--- START ---
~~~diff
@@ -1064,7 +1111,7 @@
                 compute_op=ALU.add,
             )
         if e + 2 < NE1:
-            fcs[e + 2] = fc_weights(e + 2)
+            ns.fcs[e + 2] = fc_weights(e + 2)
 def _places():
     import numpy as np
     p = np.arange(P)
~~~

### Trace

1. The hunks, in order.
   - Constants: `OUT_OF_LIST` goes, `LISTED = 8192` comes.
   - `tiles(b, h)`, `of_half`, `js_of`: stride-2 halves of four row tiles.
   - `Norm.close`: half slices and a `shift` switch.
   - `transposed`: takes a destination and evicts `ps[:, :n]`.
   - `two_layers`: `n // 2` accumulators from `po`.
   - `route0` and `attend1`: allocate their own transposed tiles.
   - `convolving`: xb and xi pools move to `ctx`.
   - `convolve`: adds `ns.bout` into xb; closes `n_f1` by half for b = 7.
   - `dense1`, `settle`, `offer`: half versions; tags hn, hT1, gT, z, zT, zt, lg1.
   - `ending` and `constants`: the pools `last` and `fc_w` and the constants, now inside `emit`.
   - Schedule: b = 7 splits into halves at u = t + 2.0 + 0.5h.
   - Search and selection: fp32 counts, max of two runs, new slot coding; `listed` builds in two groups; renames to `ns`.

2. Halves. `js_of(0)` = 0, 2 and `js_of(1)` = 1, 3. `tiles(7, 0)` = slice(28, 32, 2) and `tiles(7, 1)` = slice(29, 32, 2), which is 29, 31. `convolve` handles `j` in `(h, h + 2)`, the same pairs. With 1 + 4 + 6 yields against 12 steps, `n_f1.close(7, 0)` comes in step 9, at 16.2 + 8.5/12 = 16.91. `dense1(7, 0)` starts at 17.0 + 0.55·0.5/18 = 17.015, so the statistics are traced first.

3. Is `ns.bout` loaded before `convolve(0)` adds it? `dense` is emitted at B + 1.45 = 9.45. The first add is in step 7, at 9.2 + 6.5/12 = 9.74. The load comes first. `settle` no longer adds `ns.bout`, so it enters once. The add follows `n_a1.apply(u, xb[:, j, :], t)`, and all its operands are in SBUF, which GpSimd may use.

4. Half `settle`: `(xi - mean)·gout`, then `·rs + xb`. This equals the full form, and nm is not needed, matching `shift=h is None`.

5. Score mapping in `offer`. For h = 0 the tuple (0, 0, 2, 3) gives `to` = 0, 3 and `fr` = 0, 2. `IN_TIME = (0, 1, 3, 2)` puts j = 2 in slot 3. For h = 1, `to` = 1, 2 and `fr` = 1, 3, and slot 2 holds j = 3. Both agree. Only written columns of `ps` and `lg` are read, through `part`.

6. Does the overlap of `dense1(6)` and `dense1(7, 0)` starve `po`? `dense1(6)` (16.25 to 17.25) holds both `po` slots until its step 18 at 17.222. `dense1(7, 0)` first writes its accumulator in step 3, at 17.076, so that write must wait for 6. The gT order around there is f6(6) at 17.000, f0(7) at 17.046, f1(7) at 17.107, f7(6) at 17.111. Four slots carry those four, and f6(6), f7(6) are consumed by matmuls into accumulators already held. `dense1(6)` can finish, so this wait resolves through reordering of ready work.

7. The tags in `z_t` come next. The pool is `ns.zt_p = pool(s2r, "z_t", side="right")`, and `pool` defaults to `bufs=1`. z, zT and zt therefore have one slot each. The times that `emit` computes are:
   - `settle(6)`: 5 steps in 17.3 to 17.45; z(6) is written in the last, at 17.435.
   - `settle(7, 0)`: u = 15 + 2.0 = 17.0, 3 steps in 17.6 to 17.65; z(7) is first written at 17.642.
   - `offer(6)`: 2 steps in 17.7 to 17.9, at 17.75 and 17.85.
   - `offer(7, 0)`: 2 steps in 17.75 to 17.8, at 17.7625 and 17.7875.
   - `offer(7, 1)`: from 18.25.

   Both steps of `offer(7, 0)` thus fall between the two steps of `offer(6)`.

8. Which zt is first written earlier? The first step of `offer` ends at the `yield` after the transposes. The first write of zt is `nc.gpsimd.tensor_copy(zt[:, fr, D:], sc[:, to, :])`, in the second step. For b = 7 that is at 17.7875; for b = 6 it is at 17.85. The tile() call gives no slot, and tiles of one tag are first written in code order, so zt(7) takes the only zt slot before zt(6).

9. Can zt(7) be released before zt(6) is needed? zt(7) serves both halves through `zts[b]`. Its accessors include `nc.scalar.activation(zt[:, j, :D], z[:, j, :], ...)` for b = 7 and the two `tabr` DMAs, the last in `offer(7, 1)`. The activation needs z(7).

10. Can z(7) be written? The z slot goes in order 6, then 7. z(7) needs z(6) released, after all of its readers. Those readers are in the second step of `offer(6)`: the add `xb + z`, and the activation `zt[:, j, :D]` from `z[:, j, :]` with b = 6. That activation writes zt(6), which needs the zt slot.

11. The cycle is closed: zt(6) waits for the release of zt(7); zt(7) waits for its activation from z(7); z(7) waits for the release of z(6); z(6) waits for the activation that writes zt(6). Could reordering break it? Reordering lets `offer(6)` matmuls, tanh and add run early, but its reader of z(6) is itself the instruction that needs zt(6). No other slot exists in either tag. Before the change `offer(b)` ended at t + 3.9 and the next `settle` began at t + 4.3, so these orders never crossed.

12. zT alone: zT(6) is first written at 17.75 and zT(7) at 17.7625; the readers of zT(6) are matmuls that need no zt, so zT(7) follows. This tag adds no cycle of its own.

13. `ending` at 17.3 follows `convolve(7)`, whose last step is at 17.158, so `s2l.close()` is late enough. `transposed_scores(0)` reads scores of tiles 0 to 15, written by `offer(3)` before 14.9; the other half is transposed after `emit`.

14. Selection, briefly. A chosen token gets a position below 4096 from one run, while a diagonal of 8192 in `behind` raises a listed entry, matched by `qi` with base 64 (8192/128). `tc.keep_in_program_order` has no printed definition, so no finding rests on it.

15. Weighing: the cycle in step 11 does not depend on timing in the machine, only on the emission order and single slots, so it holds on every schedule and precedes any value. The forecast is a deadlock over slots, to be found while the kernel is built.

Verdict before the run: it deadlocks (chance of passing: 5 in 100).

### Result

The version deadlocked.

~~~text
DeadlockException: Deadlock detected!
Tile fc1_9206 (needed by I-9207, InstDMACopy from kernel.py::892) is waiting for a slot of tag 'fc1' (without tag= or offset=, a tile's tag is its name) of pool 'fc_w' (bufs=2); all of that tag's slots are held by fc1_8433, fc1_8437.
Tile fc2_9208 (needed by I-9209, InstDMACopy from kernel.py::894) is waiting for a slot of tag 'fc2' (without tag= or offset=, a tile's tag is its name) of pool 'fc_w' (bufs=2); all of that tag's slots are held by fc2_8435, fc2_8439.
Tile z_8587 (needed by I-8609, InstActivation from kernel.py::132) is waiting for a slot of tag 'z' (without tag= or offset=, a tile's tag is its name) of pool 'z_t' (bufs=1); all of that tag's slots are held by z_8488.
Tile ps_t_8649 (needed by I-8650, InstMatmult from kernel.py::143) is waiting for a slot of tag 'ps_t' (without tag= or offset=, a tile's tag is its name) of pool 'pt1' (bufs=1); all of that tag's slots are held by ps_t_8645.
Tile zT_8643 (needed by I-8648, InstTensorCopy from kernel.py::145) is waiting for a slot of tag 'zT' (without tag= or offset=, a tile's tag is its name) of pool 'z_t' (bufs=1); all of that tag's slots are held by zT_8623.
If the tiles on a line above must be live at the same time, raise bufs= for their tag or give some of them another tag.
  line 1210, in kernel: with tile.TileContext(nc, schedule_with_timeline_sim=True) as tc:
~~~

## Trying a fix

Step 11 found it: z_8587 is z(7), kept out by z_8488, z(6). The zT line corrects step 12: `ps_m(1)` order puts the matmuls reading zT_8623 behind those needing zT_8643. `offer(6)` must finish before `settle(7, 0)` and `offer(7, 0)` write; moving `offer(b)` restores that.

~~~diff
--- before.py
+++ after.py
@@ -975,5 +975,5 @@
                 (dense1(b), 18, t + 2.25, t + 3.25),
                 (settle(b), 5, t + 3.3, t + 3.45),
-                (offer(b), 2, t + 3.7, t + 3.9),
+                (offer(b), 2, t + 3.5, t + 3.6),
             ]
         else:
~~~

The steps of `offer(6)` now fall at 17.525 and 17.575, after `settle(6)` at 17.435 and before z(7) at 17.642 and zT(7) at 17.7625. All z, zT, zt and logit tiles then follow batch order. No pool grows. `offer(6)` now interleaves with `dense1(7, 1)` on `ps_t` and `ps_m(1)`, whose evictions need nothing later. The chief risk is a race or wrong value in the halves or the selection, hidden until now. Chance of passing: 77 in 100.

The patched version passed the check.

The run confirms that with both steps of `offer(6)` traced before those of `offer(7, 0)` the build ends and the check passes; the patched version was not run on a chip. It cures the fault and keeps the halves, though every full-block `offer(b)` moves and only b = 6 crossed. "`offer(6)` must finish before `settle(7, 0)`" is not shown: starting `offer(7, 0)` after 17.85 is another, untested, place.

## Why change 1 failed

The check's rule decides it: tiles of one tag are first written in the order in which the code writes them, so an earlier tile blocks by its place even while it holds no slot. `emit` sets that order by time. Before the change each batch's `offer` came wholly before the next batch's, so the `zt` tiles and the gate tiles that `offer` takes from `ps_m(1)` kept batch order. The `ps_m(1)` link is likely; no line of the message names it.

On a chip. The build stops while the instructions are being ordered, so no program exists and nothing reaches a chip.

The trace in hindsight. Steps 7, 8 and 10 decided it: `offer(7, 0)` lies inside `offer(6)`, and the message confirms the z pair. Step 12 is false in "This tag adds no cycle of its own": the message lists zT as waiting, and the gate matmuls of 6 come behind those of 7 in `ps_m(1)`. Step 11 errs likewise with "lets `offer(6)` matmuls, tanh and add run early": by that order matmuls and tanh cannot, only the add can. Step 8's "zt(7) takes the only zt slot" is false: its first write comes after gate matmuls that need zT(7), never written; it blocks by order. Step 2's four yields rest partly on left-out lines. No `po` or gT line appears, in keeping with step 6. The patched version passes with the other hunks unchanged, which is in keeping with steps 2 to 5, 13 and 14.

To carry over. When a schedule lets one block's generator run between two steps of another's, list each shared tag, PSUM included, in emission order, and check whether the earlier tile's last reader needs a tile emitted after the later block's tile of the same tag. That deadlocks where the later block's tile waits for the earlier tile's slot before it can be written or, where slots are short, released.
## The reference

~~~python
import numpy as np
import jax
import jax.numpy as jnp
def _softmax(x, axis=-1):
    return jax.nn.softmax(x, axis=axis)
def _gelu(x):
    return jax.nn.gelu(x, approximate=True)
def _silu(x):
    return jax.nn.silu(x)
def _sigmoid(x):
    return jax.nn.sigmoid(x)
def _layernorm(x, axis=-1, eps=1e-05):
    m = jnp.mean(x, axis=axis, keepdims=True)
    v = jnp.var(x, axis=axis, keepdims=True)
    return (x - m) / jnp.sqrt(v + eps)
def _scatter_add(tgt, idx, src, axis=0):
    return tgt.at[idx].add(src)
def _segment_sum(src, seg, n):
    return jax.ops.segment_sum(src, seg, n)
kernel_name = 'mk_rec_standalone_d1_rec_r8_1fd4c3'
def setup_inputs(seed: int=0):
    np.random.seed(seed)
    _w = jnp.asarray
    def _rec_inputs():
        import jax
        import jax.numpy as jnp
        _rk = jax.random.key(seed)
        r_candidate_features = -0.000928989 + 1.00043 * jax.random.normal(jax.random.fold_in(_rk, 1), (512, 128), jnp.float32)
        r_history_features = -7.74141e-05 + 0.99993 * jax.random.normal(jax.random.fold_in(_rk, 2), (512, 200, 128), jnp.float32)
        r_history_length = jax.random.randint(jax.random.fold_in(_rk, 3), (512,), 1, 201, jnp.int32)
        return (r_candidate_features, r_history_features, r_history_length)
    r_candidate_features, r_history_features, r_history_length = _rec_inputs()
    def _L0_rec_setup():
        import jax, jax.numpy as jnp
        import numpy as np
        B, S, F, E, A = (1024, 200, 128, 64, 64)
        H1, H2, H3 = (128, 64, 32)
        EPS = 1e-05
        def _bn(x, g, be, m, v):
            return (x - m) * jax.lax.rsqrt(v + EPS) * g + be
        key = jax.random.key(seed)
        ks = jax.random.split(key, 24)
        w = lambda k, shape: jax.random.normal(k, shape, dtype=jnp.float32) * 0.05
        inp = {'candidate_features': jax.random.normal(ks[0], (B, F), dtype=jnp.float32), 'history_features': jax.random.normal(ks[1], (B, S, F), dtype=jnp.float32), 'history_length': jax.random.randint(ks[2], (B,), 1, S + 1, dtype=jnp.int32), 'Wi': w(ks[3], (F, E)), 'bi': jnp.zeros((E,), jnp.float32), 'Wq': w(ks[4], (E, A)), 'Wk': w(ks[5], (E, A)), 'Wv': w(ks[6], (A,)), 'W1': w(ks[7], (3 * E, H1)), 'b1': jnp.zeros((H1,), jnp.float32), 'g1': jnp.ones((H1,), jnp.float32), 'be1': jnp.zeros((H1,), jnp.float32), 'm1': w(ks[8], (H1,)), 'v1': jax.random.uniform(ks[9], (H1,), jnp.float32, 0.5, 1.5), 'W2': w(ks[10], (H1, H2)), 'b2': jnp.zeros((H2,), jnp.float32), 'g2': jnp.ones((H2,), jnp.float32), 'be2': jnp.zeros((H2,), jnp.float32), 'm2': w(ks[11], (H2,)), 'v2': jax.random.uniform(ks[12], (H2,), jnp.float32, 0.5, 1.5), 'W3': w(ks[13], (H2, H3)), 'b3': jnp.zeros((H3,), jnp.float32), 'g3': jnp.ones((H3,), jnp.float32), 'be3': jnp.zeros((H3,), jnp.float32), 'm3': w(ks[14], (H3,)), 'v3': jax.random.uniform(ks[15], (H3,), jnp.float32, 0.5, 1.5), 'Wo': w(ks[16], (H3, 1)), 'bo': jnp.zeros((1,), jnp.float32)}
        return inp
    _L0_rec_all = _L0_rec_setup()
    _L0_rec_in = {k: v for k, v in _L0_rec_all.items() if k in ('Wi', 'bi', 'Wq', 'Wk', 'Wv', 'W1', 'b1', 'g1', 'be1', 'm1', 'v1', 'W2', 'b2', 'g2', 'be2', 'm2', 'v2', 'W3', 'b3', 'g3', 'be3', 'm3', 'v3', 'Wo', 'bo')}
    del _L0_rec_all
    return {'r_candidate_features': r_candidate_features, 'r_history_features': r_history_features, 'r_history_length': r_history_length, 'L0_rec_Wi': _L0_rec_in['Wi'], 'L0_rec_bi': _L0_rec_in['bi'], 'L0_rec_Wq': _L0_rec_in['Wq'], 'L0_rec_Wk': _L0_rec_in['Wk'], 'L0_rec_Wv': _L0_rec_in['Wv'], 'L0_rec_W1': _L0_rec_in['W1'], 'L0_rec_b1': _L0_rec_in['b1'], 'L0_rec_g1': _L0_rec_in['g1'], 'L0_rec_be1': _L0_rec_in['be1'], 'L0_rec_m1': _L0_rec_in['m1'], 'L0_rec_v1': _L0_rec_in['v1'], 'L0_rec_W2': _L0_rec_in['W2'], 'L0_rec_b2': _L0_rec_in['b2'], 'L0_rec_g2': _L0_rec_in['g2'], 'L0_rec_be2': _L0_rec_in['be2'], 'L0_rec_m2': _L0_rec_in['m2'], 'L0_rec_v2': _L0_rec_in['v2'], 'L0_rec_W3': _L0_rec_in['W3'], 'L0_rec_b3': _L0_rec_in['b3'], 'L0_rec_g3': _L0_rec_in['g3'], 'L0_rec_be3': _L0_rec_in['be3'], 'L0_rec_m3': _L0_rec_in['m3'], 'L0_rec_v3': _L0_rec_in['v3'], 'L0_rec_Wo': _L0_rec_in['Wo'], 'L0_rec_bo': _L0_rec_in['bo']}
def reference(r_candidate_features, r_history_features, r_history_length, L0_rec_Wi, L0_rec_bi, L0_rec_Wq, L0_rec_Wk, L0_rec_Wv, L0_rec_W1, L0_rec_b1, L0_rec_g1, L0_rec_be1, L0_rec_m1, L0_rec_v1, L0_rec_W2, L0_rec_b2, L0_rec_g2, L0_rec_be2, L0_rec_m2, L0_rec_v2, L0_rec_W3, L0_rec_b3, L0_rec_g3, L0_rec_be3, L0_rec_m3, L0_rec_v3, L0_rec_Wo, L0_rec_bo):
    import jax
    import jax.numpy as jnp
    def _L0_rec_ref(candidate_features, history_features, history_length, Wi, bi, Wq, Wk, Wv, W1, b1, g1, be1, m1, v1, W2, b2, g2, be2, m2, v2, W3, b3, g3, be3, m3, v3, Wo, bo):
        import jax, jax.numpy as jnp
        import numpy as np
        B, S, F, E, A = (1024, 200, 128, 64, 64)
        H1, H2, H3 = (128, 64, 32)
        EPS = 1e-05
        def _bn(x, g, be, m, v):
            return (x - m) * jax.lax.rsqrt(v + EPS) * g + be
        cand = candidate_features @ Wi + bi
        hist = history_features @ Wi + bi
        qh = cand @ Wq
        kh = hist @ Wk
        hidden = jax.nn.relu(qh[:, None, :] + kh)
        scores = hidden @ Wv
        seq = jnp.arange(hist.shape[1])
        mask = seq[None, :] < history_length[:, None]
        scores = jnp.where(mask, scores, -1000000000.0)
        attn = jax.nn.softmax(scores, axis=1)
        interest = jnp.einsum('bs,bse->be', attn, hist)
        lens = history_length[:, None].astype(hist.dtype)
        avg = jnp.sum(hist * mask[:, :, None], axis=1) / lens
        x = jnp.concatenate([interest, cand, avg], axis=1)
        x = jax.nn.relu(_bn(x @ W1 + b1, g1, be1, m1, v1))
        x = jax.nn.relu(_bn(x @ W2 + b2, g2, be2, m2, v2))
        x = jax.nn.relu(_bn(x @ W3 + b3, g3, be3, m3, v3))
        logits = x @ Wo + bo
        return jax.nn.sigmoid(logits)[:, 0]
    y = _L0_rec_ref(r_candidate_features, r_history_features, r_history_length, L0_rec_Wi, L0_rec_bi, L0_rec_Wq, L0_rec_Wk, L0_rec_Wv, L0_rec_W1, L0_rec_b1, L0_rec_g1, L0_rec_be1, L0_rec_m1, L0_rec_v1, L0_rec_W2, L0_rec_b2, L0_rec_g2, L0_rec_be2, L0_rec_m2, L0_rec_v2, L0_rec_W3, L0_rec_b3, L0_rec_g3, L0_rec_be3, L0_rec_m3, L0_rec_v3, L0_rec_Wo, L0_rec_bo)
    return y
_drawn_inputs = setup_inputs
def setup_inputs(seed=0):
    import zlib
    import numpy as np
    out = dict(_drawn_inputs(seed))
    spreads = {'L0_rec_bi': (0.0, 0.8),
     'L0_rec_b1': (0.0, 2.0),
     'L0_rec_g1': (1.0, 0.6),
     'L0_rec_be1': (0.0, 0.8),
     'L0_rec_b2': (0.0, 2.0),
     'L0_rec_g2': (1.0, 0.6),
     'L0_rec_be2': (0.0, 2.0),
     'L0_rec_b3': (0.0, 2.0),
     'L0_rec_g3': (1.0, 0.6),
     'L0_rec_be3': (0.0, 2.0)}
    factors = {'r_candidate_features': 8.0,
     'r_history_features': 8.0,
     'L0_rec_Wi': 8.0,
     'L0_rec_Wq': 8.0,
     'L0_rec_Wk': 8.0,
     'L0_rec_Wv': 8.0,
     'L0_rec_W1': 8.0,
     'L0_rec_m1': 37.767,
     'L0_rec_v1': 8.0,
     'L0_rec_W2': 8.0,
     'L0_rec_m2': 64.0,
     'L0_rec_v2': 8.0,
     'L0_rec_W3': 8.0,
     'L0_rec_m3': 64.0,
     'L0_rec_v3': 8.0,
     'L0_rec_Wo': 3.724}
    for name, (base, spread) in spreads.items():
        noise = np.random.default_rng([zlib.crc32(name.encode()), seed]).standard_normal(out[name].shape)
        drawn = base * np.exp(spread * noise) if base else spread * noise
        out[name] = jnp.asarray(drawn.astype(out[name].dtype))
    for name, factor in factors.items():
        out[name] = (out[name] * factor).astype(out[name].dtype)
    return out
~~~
--- END ---
Go through the records above, find every line with the word "offset", and list those lines.

• OUTPUT BELOW:
Tile fc1_9206 (needed by I-9207, InstDMACopy from kernel.py::892) is waiting for a slot of tag 'fc1' (without tag= or offset=, a tile's tag is its name) of pool 'fc_w' (bufs=2); all of that tag's slots are held by fc1_8433, fc1_8437.
Tile fc2_9208 (needed by I-9209, InstDMACopy from kernel.py::894) is waiting for a slot of tag 'fc2' (without tag= or offset=, a tile's tag is its name) of pool 'fc_w' (bufs=2); all of that tag's slots are held by fc2_8435, fc2_8439.
Tile z_8587 (needed by I-8609, InstActivation from kernel.py::132) is waiting for a slot of tag 'z' (without tag= or offset=, a tile's tag is its name) of pool 'z_t' (bufs=1); all of that tag's slots are held by z_8488.
Tile ps_t_8649 (needed by I-8650, InstMatmult from kernel.py::143) is waiting for a slot of tag 'ps_t' (without tag= or offset=, a tile's tag is its name) of pool 'pt1' (bufs=1); all of that tag's slots are held by ps_t_8645.
Tile zT_8643 (needed by I-8648, InstTensorCopy from kernel.py::145) is waiting for a slot of tag 'zT' (without tag= or offset=, a tile's tag is its name) of pool 'z_t' (bufs=1); all of that tag's slots are held by zT_8623.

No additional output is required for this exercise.